Six minutes into the Celtics’ season premiere Tuesday night, Gordon Hayward dislocated his ankle and broke his tibia. He will undergo surgery soon, and we should know more about a potential recovery within days. It’s likely to be quite bad news for Boston.
The NBA season is unforgiving, though. The Celtics had to finish the game against the three-time defending Eastern Conference champion Cavaliers on Tuesday, and they have another match on Wednesday. Injuries occur and the season marches on. There’s no time to recover mentally or strategically.
So what do the Celtics do now? This team had grand designs on repeating as No. 1 seed, winning another Atlantic Division banner, making the NBA Finals, maybe even challenging the hegemonic Warriors. Is all that shattered in one fall six minutes into the season?
Marcus Smart is ready
Hayward’s absence will likely push Marcus Smart into the starting five permanently alongside Kyrie Irving and Jaylen Brown on the wings. Smart has looked great in both the preseason and in Tuesday’s opener, despite shooting 0 for 4 from deep in Game 1.
Marcus bullies his way to the bucket pic.twitter.com/SL1My2zz9R— Boston Celtics (@celtics) October 18, 2017
The toughness he brings and his defensive versatility should mean there is limited drop-off from Hayward on that end of the floor. With Brown remaining in the starting five, there is strong wing defense for the Celtics.
Smart isn’t nearly the shot creator, shooter, or scorer that Hayward is — few are, to be honest. That’s why landing Hayward was such a coup in July! But Smart is a good young player who is in great shape and should plug nicely into the starting five. He’s started 72 games over three years as Brad Stevens accounted for injuries and mixed up his rotations; he’ll likely get at least 72 more starts this season alone, barring injury.
Jayson Tatum is real
To help cover the offensive loss of Hayward, much will be asked of Jayson Tatum. The good news is that Tatum had an excellent debut with 14 points, 10 rebounds, three assists, and just one turnover.
Irving ➡️ Tatum. He's got 14pts and counting in his rookie debut. pic.twitter.com/f4kkBGWOR4— Boston Celtics (@celtics) October 18, 2017
The Celtics’ Danny Ainge traded down from No. 1 because he believed Tatum was the best prospect in the 2017 NBA draft. If he’s right and Tatum shows out, that’s a nice saving grace for Boston in a difficult moment. While it would have been nice to see Tatum thrive alongside Hayward, the scoring punch he can offer without the co-star will be much appreciated.
We’ll see whether Stevens chooses to keep Tatum as a starter once Marcus Morris is healthy or shifts him to the bench to provide scoring punch there. Either way, having a rookie who is actually productive is quite a luxury.
Jaylen Brown isn’t afraid
Brown was the Celtics’ leading scorer on Tuesday, scoring 25 points on 24 shooting possessions. He also had no assists and three turnovers. Altogether, it wasn’t a terribly efficient night for the young Brown.
But the volume is interesting.
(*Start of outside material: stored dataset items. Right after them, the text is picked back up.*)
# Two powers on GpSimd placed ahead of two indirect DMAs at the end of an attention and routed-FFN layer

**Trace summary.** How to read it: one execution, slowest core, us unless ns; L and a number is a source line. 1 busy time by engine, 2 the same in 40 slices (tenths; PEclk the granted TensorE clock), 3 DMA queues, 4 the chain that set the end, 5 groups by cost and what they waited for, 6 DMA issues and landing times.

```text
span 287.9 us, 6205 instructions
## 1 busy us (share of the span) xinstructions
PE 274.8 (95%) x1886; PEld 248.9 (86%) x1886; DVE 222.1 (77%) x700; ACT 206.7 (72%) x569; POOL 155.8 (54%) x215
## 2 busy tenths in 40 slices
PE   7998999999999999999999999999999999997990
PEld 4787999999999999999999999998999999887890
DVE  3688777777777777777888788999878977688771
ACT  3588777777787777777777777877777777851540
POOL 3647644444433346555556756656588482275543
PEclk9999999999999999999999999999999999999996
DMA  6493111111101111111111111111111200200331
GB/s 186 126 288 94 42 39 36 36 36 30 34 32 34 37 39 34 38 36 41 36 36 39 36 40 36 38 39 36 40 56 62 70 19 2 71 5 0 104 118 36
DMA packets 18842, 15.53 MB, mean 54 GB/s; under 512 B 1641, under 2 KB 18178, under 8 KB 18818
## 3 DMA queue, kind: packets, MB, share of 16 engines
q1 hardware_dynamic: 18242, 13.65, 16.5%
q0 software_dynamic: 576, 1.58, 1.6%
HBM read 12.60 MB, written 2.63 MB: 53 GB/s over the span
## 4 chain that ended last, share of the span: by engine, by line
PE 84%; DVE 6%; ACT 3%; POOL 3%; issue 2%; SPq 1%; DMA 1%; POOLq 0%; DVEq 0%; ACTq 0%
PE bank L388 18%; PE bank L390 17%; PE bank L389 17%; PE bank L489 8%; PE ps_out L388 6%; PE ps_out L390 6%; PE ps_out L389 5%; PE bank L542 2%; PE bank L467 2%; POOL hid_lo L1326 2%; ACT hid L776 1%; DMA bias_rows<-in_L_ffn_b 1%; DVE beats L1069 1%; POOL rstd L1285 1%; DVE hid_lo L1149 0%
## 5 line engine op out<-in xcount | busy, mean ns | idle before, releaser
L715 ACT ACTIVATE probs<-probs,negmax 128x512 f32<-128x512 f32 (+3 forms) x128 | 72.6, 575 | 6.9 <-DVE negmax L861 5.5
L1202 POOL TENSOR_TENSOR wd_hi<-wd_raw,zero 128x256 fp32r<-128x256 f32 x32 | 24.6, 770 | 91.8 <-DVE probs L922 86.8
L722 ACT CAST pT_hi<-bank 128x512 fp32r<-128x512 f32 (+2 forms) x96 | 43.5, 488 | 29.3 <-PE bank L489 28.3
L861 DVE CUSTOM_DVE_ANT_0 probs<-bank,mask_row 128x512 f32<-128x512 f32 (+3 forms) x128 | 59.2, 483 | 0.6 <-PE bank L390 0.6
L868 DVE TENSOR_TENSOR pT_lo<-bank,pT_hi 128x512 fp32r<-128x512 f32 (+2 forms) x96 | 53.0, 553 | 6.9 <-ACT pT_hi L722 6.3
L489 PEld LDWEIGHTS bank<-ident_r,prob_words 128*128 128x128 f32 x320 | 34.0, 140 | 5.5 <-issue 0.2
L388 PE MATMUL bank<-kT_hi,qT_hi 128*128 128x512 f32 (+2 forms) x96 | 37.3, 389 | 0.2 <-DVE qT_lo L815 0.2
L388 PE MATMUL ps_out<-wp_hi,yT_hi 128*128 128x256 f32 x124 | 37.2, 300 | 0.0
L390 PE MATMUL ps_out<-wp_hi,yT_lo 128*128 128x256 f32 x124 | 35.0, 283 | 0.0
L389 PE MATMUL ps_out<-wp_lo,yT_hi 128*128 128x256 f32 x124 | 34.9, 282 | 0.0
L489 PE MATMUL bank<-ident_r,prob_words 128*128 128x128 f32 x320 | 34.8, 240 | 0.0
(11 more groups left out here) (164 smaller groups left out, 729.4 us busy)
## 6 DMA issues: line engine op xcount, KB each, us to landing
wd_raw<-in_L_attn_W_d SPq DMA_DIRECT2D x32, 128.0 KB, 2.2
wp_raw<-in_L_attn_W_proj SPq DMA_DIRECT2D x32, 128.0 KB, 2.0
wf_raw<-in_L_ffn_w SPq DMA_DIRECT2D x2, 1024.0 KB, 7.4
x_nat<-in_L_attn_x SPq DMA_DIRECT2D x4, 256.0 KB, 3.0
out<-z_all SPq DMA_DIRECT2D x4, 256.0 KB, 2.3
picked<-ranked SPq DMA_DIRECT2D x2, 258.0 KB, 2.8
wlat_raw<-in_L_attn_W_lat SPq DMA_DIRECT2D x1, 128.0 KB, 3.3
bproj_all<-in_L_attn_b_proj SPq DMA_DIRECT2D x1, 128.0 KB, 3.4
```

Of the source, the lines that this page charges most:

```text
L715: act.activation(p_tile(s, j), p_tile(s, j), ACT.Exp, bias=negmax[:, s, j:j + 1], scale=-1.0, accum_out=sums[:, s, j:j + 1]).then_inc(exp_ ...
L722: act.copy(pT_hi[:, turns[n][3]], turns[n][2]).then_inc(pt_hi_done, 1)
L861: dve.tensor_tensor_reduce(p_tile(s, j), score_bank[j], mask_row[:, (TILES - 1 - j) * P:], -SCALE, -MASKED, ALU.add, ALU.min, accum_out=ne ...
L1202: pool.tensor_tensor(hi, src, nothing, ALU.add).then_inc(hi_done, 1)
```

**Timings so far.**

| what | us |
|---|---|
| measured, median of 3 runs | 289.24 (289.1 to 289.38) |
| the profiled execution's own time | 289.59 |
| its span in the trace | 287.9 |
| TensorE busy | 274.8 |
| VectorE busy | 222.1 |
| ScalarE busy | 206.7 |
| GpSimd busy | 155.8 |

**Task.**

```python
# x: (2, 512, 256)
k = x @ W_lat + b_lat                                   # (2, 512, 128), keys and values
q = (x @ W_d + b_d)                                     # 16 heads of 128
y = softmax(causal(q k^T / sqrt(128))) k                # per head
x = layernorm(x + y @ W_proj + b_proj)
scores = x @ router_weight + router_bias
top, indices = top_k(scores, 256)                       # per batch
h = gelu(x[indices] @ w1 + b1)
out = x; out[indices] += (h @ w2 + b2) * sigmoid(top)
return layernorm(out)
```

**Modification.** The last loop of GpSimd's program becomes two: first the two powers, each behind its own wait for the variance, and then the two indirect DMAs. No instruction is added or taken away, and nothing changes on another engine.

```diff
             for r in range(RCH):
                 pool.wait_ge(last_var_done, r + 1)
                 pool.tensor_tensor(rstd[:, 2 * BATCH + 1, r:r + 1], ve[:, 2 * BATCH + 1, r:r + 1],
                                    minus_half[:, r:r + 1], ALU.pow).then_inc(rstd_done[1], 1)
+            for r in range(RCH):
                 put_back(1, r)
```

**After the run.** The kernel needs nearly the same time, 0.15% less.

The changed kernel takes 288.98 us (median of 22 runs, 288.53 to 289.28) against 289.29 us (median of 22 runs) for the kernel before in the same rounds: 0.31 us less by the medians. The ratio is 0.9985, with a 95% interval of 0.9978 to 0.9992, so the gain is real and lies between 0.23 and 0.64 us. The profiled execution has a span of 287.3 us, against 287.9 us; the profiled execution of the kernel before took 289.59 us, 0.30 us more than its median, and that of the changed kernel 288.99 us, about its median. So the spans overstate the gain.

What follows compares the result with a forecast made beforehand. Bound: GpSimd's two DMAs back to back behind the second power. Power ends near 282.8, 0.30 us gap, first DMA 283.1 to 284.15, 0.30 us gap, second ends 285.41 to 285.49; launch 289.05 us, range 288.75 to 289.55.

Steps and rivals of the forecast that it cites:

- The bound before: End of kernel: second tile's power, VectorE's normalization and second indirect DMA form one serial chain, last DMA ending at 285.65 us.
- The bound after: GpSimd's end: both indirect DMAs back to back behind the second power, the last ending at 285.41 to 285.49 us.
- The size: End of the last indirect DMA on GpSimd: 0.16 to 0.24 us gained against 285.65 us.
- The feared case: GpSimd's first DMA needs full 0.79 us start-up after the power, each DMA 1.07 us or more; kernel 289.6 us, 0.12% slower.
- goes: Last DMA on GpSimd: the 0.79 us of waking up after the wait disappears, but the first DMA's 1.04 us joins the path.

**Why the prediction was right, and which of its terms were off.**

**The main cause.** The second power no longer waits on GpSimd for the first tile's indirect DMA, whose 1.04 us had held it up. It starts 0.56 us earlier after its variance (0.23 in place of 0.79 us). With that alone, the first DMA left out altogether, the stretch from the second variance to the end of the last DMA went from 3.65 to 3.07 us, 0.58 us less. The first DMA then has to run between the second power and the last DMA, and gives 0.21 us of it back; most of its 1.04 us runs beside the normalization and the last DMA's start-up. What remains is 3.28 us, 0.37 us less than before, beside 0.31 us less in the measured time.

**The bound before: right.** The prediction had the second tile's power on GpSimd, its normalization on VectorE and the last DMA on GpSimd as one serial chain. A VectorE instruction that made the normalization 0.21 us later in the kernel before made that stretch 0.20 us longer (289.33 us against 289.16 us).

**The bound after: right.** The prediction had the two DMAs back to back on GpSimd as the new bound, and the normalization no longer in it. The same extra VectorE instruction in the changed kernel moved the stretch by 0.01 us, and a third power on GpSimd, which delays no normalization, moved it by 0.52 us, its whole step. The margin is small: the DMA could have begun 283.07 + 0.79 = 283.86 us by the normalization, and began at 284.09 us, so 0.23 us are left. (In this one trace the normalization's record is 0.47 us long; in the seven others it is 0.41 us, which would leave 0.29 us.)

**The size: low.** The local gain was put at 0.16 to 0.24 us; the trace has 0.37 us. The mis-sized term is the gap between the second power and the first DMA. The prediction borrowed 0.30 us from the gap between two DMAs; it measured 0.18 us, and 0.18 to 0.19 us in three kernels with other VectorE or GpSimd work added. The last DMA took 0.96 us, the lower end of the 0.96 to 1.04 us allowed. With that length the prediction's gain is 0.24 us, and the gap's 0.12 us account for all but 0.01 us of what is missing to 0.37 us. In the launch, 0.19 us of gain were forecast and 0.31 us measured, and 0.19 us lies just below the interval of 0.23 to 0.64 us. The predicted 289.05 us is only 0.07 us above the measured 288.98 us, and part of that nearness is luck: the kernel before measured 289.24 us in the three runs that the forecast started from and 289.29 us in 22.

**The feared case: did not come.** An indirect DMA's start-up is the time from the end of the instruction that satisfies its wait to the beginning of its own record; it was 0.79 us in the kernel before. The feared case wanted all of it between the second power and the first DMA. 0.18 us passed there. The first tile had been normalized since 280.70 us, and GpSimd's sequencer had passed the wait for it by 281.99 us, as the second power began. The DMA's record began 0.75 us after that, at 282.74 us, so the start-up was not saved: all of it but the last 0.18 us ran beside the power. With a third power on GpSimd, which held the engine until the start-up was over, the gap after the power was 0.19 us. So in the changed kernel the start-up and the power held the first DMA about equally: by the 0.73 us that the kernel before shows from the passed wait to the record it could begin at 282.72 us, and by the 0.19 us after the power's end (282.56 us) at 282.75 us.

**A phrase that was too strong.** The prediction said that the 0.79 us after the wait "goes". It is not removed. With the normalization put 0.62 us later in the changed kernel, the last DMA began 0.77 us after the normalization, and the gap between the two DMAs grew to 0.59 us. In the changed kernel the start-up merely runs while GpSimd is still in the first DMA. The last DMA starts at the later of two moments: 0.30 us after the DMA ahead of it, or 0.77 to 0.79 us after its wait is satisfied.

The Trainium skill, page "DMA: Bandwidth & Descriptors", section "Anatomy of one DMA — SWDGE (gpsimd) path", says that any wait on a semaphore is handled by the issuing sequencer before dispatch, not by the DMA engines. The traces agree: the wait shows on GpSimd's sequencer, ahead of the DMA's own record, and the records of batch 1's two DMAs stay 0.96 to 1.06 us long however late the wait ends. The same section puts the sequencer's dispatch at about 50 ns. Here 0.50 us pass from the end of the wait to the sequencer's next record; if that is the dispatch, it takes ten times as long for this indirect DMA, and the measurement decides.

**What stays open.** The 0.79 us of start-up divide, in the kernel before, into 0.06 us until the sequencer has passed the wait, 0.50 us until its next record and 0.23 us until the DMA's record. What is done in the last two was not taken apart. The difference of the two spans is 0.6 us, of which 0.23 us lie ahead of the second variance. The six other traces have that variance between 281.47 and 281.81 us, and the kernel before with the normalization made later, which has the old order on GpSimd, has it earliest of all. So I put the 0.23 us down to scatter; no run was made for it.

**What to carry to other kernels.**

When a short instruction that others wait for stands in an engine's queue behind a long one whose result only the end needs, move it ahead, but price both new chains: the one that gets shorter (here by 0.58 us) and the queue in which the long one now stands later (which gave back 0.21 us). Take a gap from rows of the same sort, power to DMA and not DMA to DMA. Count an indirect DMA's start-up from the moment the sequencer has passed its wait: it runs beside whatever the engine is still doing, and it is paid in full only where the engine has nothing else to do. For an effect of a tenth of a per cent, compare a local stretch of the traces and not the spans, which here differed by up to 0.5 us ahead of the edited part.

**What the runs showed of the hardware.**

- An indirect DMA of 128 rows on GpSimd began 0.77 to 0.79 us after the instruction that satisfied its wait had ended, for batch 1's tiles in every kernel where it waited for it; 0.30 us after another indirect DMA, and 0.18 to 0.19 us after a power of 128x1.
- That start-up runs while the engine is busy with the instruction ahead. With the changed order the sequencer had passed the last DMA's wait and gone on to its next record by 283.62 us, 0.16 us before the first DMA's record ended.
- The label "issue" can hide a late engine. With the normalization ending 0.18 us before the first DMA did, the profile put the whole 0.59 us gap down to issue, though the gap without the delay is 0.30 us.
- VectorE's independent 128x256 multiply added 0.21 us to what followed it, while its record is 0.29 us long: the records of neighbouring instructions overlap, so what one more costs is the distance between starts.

As a rookie last season, Brown never took more than 16 field goal attempts in a game. He had 23 (plus a pair of free throws) on Tuesday. He stepped up. The quality of the shots needs to improve, and he has a lot to learn about moving the ball to open teammates. But for a defense-first athlete whose offense has been considered a work in progress, the aggressiveness he showed Tuesday was downright refreshing.
If the Celtics coaching staff can help him find his spots better, and he can learn how to play off Kyrie, Brown could make a real difference in Hayward’s absence.
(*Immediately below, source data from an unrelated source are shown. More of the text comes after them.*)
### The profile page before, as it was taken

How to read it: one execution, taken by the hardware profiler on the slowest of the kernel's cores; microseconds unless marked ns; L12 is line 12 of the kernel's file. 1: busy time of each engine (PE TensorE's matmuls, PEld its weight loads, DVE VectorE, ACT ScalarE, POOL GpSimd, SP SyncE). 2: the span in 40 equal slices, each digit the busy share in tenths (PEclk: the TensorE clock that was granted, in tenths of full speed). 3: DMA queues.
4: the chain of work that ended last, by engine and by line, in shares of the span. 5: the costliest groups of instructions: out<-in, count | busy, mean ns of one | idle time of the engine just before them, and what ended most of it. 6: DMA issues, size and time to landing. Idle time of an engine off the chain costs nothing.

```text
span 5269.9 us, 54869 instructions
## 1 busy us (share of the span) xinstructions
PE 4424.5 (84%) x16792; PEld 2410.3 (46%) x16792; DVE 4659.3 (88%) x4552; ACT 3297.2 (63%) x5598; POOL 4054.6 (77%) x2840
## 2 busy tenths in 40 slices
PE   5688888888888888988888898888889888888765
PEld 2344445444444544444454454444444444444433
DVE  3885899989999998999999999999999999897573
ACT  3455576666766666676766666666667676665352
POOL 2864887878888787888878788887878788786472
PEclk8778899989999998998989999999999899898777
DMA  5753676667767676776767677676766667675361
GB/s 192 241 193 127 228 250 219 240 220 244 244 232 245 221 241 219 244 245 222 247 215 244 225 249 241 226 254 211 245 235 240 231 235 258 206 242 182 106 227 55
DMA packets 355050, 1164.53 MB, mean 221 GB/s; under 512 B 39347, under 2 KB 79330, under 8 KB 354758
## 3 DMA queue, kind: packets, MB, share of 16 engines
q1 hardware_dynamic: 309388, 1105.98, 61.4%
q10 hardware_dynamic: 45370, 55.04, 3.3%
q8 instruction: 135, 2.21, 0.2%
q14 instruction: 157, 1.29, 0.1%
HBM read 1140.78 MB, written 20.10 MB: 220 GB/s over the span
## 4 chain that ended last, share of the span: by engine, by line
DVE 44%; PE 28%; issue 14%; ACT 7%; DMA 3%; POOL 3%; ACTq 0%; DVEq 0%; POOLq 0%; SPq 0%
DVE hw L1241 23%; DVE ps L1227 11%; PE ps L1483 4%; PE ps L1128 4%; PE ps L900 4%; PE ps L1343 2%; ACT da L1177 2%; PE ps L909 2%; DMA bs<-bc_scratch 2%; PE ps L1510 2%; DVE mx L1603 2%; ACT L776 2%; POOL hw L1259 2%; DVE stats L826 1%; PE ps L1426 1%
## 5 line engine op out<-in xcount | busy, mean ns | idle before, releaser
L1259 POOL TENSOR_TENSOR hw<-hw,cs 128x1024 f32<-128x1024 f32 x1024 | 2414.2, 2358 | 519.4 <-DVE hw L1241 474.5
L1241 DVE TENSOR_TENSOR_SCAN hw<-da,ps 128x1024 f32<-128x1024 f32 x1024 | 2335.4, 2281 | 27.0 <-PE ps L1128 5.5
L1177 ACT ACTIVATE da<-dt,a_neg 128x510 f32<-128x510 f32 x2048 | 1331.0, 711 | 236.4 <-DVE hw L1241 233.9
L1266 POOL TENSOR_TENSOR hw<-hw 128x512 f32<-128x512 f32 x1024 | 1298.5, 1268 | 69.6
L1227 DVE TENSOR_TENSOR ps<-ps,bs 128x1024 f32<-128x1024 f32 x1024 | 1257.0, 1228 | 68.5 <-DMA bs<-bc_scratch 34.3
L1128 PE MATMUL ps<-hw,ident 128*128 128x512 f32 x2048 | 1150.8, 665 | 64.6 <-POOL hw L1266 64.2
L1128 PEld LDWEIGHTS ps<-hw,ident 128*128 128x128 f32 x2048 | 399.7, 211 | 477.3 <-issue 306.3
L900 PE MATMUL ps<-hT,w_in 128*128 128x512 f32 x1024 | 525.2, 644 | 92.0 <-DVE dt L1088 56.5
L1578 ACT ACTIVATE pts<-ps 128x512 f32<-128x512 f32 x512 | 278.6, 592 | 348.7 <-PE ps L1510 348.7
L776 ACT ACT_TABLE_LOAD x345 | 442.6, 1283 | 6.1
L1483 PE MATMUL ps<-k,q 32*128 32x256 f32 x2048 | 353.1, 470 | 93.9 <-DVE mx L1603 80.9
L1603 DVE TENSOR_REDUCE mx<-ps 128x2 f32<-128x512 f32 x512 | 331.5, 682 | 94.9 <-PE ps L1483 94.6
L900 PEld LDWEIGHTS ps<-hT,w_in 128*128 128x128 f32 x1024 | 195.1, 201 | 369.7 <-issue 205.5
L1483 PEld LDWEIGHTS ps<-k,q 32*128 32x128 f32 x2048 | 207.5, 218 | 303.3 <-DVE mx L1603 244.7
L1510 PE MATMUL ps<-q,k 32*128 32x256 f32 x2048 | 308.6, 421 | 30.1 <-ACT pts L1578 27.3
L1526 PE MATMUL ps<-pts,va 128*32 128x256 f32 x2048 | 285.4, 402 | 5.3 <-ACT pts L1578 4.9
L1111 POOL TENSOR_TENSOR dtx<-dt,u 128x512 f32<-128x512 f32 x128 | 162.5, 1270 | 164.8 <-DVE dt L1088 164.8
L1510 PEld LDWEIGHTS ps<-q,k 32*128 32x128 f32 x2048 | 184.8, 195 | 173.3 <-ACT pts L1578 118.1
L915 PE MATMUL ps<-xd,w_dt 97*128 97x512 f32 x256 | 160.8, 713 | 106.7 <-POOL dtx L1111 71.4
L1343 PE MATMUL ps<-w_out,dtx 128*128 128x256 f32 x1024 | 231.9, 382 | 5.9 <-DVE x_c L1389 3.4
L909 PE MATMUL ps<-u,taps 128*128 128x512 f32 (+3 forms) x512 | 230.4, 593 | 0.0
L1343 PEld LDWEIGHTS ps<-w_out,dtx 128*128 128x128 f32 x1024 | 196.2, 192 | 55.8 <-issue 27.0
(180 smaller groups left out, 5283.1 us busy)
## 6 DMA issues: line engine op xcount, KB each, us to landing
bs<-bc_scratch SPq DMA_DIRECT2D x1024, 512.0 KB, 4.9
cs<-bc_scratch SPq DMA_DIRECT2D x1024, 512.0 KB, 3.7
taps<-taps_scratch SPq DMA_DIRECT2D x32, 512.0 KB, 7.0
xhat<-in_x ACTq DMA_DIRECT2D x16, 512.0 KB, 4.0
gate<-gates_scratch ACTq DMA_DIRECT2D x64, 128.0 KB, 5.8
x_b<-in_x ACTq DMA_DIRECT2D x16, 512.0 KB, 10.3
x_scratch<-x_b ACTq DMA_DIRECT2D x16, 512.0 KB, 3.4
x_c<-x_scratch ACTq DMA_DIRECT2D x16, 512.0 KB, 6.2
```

The Celtics’ window is wide open
Perhaps the most important item to remember in considering the Celtics’ future without Hayward is that the horizon is vast. Hayward may miss the entirety of 2017-18, playoffs included.
But he signed a four-year deal with the Celtics, and he’s only 27 years old. Irving is 25. Brown only about to turn 21, and Tatum is a teenager. Al Horford is the team’s resident old man, but he’s just 31 with relatively low mileage thanks to a long college career and a few injury-shortened seasons.
If Hayward can’t play a meaningful NBA game until next October, all is not lost for the Celtics’ huge victory in landing him. There is always next year. That’s the beauty of Boston’s construction: The Celtics are built to win right now, and also tomorrow, and also next year, and also three years from now. There is time.
This brutal injury hurts Hayward physically and Boston psychologically. But the sun will rise on the Celtics again, and soon.